▶ _EXERCISE DESCRIPTION_:
Go over the data and keep only the lines that include "multiplies".

Stored dataset items:
Start of Block

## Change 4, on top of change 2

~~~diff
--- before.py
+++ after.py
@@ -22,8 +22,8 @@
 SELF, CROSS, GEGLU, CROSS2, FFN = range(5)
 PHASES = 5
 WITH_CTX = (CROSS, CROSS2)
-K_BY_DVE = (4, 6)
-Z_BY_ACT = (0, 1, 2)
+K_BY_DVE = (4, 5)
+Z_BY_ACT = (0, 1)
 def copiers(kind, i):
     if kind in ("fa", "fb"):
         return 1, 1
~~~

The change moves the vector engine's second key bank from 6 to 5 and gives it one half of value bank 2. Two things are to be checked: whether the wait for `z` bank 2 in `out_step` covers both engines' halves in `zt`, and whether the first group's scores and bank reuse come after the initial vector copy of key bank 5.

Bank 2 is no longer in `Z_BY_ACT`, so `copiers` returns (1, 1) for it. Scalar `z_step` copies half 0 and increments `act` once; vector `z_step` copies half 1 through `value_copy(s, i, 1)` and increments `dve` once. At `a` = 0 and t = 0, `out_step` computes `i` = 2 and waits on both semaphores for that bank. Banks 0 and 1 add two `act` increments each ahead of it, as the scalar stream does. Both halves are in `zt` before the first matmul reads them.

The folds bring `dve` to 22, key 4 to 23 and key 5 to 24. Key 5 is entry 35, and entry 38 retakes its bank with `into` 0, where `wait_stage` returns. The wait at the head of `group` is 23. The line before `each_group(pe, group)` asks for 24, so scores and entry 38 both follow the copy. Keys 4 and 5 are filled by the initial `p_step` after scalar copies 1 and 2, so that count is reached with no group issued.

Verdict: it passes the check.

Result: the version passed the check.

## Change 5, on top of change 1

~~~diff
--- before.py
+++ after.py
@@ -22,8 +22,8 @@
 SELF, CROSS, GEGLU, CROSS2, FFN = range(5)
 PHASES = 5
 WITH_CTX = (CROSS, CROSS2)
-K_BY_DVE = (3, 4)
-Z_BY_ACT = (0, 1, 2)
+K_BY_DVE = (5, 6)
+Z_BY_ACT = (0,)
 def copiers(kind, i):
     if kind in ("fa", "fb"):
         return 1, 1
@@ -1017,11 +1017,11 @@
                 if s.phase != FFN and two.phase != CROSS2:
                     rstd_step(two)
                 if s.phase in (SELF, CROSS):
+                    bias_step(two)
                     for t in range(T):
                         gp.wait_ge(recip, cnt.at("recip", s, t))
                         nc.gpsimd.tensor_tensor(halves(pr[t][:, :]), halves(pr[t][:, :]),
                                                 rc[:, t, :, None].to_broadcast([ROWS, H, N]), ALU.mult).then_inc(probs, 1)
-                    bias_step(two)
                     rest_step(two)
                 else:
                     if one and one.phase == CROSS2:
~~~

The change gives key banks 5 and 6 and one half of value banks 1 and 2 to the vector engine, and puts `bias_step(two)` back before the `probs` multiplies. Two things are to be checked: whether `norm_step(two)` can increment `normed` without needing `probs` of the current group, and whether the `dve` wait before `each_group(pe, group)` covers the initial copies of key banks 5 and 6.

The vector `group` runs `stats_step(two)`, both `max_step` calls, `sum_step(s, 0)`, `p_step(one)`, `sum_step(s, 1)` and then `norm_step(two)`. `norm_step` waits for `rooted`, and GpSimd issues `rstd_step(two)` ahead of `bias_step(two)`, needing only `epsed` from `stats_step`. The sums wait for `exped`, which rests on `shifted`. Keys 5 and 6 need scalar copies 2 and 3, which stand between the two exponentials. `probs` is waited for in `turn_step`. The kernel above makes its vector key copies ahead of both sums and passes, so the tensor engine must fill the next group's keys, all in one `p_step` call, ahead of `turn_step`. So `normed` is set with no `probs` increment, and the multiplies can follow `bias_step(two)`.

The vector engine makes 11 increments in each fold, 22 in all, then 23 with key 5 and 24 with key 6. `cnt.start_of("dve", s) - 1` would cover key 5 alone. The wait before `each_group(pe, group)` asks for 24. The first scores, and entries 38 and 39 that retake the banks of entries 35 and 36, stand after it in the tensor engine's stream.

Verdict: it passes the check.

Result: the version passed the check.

End of Block

▶ _RESULT OF THIS TASK_:
The change gives key banks 5 and 6 and one half of value banks 1 and 2 to the vector engine, and puts `bias_step(two)` back before the `probs` multiplies. Two things are to be checked: whether `norm_step(two)` can increment `normed` without needing `probs` of the current group, and whether the `dve` wait before `each_group(pe, group)` covers the initial copies of key banks 5 and 6.
The vector `group` runs `stats_step(two)`, both `max_step` calls, `sum_step(s, 0)`, `p_step(one)`, `sum_step(s, 1)` and then `norm_step(two)`. `norm_step` waits for `rooted`, and GpSimd issues `rstd_step(two)` ahead of `bias_step(two)`, needing only `epsed` from `stats_step`. The sums wait for `exped`, which rests on `shifted`. Keys 5 and 6 need scalar copies 2 and 3, which stand between the two exponentials. `probs` is waited for in `turn_step`. The kernel above makes its vector key copies ahead of both sums and passes, so the tensor engine must fill the next group's keys, all in one `p_step` call, ahead of `turn_step`. So `normed` is set with no `probs` increment, and the multiplies can follow `bias_step(two)`.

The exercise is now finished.